To be sure, the Colorado program has left itself pretty vulnerable. For weeks, the school staggered under criticisms that young football prospects got offers of sex, alcohol, and drugs when they came to Boulder to look over the school. But then things got much worse when half a dozen women students at the university claimed they had been raped by male athletes. All of which is hardly a picture any right-thinking person would want to try to defend. It is an ugly scene, and it deserves to be criticized.
But when Knight-Ridder columnist Leonard Pitts (just to mention one critic among many) narrows his target to something so simplistic as chauvinism, and suggests that only arch-conservatives have mistreated women, it's important to balance the account.
Mr. Pitts accuses Colorado football coach Gary Barnett of a "near-Taliban level of contempt toward women"-a charge he bases on Coach Barnett's derisive comments about a young woman who wanted to play on the men's team. Indeed, Coach Barnett had the temerity to call the young woman a "girl."
Mr. Pitts is himself condescending when he notes: "It ought not require saying outside Afghanistan, but a woman is not just a sexual receptacle and bearer of children. A woman has intrinsic worth, inherent dignity."
Well and good, Mr. Pitts. But why be so selective when you go looking for the mindset that leads to the trivialization and stereotyping of women? You note in your column that it was Sports Illustrated that documented the grisly details of what has been happening at the University of Colorado. Do you consider it altogether irrelevant that that very same magazine, almost simultaneously, published its annual swimsuit issue-a publication that our parents (not to mention our grandparents) would no doubt classify as pornography?
And while we're thinking of college campuses, let's pay a visit to a modern-day dorm. No need to be careful, Mr. Pitts, about which dorm you're entering; no need to holler, as we used to, "Man on floor!" A couple of decades ago, you see, we got real daring and started mixing the sexes in a single building-a floor of young women alternated with a floor of young men. Then we started mixing up the rooms on the same floors. And now, at almost any state university you want to mention, you'll find it's not unusual for men and women to be sharing bathrooms, showers, and similar facilities. And you think that has no effect on a young man's mindset about what and who a woman is-or, for that matter, a young woman's mindset about herself?

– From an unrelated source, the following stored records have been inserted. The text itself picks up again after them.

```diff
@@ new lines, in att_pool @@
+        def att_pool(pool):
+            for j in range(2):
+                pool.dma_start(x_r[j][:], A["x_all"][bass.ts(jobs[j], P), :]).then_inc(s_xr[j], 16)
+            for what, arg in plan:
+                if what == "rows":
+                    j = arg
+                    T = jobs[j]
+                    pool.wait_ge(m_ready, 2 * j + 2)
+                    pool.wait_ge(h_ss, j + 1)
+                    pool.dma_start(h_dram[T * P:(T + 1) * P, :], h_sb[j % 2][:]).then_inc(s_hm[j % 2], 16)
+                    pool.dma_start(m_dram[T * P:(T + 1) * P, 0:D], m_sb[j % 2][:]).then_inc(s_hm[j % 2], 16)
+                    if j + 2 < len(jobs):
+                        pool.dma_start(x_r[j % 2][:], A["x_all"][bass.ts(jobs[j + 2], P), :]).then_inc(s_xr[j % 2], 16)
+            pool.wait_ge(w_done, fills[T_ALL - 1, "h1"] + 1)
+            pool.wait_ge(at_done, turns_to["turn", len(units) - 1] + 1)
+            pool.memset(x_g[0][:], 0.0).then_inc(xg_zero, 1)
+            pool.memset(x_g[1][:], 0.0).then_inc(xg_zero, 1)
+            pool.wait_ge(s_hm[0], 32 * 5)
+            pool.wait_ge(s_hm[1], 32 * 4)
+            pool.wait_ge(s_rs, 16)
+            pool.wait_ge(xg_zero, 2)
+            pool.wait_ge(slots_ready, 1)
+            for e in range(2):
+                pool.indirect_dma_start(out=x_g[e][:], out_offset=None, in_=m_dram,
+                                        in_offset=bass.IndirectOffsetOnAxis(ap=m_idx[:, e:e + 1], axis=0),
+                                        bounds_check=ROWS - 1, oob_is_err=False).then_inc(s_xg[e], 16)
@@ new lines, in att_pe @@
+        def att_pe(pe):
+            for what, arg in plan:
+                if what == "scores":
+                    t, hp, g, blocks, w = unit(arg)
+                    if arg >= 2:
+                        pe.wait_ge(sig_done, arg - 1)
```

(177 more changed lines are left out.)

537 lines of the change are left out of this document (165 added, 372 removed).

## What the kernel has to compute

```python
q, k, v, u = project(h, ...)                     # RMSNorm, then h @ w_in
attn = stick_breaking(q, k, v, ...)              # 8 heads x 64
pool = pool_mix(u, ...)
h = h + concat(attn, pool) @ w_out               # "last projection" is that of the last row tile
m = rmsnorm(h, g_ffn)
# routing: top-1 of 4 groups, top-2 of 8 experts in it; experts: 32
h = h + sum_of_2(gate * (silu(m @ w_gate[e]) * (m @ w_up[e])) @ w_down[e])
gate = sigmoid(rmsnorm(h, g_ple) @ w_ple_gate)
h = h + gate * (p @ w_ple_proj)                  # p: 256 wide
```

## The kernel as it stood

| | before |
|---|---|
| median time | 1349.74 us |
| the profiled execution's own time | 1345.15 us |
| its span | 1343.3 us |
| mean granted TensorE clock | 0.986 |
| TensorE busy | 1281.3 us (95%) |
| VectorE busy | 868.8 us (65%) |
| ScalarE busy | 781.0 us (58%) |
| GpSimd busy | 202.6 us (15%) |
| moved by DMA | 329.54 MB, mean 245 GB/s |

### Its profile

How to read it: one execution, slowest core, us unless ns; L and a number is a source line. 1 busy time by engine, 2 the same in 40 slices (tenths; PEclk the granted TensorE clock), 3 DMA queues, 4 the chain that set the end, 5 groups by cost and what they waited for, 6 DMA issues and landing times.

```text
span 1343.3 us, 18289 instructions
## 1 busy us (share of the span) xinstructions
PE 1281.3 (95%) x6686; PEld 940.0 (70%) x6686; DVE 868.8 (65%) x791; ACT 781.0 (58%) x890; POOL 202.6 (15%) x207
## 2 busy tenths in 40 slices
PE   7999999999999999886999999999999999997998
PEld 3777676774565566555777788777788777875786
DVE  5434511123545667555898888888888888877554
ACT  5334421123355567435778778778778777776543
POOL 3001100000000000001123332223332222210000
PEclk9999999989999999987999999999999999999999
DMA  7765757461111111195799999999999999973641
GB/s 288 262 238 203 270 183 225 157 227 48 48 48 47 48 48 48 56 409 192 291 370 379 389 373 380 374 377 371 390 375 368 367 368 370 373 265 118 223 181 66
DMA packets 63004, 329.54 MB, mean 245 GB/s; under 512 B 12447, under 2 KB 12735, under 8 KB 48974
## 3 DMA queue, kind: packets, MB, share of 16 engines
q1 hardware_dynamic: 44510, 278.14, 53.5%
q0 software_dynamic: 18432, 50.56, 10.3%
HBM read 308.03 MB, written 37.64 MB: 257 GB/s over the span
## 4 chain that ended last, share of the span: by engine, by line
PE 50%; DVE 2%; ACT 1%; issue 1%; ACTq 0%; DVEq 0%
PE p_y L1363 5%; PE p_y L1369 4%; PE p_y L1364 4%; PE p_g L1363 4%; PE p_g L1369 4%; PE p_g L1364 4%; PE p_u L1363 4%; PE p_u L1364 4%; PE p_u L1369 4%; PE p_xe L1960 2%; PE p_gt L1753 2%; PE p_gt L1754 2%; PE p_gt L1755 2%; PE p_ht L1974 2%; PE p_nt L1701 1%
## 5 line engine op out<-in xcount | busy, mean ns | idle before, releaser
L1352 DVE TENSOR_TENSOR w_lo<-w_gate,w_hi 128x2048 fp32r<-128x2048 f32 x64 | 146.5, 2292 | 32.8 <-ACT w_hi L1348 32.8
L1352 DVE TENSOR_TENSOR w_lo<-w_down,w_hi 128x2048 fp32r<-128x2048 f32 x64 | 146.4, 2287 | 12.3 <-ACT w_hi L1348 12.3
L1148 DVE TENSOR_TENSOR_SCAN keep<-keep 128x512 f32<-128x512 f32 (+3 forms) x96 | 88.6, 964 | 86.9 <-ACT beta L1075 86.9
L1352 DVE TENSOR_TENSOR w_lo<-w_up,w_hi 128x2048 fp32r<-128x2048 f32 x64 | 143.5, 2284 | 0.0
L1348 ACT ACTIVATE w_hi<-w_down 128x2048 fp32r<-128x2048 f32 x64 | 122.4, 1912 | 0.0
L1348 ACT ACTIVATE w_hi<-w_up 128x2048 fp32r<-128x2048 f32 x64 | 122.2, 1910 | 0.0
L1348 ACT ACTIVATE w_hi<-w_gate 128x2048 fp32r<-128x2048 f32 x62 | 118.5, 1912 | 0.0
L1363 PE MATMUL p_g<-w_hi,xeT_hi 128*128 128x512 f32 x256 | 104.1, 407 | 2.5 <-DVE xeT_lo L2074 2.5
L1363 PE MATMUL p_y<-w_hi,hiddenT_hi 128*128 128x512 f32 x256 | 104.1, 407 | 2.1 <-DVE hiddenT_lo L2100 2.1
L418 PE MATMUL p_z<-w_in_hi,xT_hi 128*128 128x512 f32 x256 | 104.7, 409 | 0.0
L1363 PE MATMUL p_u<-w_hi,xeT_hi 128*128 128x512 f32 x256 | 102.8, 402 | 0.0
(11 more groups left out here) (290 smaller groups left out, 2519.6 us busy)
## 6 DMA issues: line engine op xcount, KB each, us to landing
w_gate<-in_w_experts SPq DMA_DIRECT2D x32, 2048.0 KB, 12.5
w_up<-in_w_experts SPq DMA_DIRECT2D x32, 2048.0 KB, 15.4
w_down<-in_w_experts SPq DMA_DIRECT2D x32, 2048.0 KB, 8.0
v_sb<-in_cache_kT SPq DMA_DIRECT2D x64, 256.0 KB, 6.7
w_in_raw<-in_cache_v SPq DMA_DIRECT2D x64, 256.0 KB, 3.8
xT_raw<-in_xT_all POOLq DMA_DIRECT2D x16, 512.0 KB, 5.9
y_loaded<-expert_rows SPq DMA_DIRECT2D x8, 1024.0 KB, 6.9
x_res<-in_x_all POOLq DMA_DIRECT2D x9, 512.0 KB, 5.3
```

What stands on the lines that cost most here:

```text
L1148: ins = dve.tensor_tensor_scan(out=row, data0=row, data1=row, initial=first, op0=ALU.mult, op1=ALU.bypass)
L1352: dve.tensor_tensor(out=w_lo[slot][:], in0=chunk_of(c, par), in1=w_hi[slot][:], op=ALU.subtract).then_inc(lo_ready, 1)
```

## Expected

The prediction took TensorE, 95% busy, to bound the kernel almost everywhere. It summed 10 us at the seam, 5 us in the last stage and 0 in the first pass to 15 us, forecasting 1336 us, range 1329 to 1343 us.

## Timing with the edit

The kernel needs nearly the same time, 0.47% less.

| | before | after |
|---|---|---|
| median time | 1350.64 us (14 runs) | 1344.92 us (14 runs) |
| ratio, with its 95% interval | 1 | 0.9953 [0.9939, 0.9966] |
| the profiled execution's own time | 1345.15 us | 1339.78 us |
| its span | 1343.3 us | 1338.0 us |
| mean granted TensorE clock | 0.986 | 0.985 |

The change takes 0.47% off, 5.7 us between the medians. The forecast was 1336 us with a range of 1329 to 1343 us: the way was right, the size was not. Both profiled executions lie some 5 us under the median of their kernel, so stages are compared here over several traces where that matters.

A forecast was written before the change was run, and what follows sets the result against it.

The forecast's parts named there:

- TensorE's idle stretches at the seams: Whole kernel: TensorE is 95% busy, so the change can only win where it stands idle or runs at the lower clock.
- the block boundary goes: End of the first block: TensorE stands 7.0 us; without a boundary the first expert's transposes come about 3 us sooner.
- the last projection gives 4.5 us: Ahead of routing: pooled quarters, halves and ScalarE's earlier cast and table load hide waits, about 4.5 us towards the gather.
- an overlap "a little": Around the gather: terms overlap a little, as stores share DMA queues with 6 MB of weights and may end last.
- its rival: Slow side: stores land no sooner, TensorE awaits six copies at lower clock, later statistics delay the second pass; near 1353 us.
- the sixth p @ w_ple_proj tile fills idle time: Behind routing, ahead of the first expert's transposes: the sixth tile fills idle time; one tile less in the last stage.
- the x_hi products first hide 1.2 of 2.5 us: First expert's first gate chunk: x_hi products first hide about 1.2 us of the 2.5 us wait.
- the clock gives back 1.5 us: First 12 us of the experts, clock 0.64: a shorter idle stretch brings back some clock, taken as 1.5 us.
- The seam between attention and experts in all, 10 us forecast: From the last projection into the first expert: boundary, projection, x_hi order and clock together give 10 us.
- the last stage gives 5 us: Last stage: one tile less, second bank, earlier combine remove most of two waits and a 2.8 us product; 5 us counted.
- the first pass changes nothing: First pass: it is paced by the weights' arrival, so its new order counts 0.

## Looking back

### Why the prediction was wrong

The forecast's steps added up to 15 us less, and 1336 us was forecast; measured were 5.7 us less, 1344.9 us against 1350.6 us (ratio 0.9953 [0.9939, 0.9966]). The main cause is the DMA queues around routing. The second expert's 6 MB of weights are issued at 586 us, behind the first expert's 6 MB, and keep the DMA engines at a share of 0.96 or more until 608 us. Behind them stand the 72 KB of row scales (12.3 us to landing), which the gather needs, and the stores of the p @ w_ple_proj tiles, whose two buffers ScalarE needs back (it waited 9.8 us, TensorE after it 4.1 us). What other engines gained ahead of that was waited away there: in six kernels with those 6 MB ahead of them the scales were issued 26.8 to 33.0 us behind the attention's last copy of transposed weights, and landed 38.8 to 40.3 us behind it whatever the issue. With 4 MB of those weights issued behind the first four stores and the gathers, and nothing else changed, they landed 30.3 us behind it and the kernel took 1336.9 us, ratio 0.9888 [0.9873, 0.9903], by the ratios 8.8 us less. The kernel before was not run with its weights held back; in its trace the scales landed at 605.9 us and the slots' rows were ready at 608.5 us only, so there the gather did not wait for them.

Those same dorms are wonderfully and powerfully equipped with high-speed internet access, which means that the computer on almost any student's desk can spill out at lightning speed images of female forms catalogued and detailed to fit every fantasy and craving. The packaging, the pretense, the relentless merchandising-all these make clear we're not talking at all about a woman's "intrinsic worth" or "inherent dignity" (to use Mr. Pitts's terms), but about objects and playthings.
Even the tamest of the media are not exempt. I read a Knight-Ridder newspaper almost every day, Mr. Pitt-published by the company that syndicates your column. In its story selection, in its photography, in its humor, and in its promotion of the entertainment industry, it often demeans women and encourages men to think of them more as trinkets than as treasures.
All of which is not to mention your own and your publisher's attitude toward the mainstreaming of the homosexual agenda. Have you really considered what might be more threatening to a woman's sense of worth than to be told it's just as easy for another man to fulfill a man's needs as it is for a woman to do so?
So please, Mr. Pitts, don't blame sexism on what you refer to as a "Taliban" mentality. Wrong as the right wing is in some of its selfish attitudes toward women, we conservatives haven't done one-tenth what you liberals have done to enslave women. I know you'd like to think the University of Colorado is the fault of a narrow and old-fashioned viewpoint. I'd ask you to explore a few other explanations.